Se resalta que si bien el SENA, en el recurso de apelación, manifestó que no existió una prestación personal del servicio, lo cierto es que está demostrado que la entidad contrató al demandante con el propósito de que prestara sus servicios profesionales como ingeniero agroforestal; así como, para desarrollar las formación e implementación de proyectos productivos específicos, de acuerdo con el área de especialidad del demandante.
En ese sentido, puede inferirse que el demandante prestó un servicio para la entidad de manera personal y que se pactó una remuneración. Sin embargo, no ocurre lo mismo con el elemento de la subordinación, pues los acuerdos son insuficientes para verificar dicha circunstancia. En efecto de los objetos contractuales relacionados en el cuadro que antecede, se tiene que el señor Emiliano Mena Moreno fue contratado por el SENA, con el fin de prestar sus servicios como instructor en áreas relacionadas con la especialidad agroforestal, en diversos cursos cortos, tales como, producción agrícola, producción agropecuaria, silvicultura y aprovechamiento en plantaciones forestales y producción pecuaria, en programas de desarrollo rural y empresarial dirigidos a una población específica en varios municipios del departamento del Chocó, con el objeto de atender sus programas misionales de formación. También se visualiza que las obligaciones definidas en los acuerdos bilaterales comprenden en su totalidad actividades encaminadas a satisfacer la intencionalidad Radicación: 27001233300020180003401 (3647-2021) Calle 12 No. 7-65 – Tel: (+57-1) 350-6700 – Bogotá, D. C. – Colombia www.consejodeestado.gov.co 12 contractual entre las partes, sin que se evidencien componentes adicionales o diferentes a los necesarios para la ejecución efectiva de la labor.
De acuerdo con lo anterior, de la sola lectura de los contratos de prestación de servicios, únicos documentos allegados al proceso, no es posible extraer con un mínimo grado de certeza que se le exigiera al demandante que ejecutara el objeto contractual con unas condiciones de tiempo y modo impuestas por la entidad y, en tal sentido, no se demostró que el SENA hubiera ejercido una imposición decisiva sobre la manera en la que el demandante debía desarrollar sus actividades, más allá de las instrucciones que se le impartieron en los contratos.

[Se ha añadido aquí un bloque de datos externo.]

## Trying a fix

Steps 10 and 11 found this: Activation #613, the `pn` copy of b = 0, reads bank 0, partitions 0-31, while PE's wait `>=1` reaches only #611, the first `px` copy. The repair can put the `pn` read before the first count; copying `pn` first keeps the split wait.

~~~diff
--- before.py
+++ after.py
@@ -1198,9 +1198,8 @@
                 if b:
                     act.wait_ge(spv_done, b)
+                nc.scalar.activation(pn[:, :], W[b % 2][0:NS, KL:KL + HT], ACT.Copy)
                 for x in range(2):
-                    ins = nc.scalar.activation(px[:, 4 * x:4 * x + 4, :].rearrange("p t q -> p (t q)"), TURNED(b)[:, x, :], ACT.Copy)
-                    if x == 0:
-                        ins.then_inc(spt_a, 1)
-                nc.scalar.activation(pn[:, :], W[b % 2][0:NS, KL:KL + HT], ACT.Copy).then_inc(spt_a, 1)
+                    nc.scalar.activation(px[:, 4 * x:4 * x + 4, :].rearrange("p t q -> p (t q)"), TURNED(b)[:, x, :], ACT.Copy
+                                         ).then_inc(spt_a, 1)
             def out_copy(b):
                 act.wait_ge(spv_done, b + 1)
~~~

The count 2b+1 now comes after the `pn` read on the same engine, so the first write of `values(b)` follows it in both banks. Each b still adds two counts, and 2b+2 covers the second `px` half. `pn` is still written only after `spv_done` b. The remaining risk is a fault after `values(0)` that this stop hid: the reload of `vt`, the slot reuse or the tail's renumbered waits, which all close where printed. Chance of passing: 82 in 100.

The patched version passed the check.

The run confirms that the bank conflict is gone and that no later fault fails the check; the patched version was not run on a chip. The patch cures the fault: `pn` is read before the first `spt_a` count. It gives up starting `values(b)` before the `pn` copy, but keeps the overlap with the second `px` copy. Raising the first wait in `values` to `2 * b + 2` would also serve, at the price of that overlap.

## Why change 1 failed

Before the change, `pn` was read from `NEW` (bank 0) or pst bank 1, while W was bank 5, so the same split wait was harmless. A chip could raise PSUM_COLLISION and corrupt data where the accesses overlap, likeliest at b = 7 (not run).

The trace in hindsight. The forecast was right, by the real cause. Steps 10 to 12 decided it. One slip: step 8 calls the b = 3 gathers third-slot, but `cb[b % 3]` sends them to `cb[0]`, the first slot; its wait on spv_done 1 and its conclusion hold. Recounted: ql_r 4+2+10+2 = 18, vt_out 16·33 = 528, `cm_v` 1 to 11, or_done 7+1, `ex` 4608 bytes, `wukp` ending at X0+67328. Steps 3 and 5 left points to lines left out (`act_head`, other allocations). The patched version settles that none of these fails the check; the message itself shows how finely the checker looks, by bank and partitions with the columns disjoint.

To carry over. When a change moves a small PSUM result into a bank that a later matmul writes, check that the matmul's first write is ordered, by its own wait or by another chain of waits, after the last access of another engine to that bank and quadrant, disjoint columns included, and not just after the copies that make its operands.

Se enfatiza, igualmente, en que el señor Mena Moreno poseía unos conocimientos especializados como ingeniero agroforestal, los cuales le permitieron no solo impartir cursos en esa área de conocimiento, sino, ayudar a desarrollar componentes y unidades productivas en los programas de emprendimiento rural, aspectos en los que no puede entenderse que existió una relación subordinada con el SENA.
Se cuenta también con los testimonios de los señores Sandra Victoria Rentería Quinto y Rosendo Valoyes Mena. La primera de ellas indicó que conocía al demandante desde el año 2006, anualidad en la que ella se vinculó a la entidad y que trabajaron juntos en tres programas, Jóvenes Rurales, Desplazados y Titulada. Que, cuando laboraban para el SENA cumplían con un horario de trabajo de 8 horas diarias, en titulada 6 horas de formación y 2 horas complementarias, caso en el que debían buscar aprendices y recompensar ese tiempo.
Que, estaban sujetos a un seguimiento, el cual consistía en que el jefe inmediato se comunicaba vía telefónica con el contratista o con alguna persona de la comunidad, con el propósito de cerciorarse si estaban en la zona; además, tenían que realizar unos proyectos, unas guías de aprendizaje y desarrollar mensualmente esas actividades, para, posteriormente, presentar un informe de todo lo relacionado con la capacitación, soportado con fotografías y una certificación de permanencia en determinado tiempo en la zona.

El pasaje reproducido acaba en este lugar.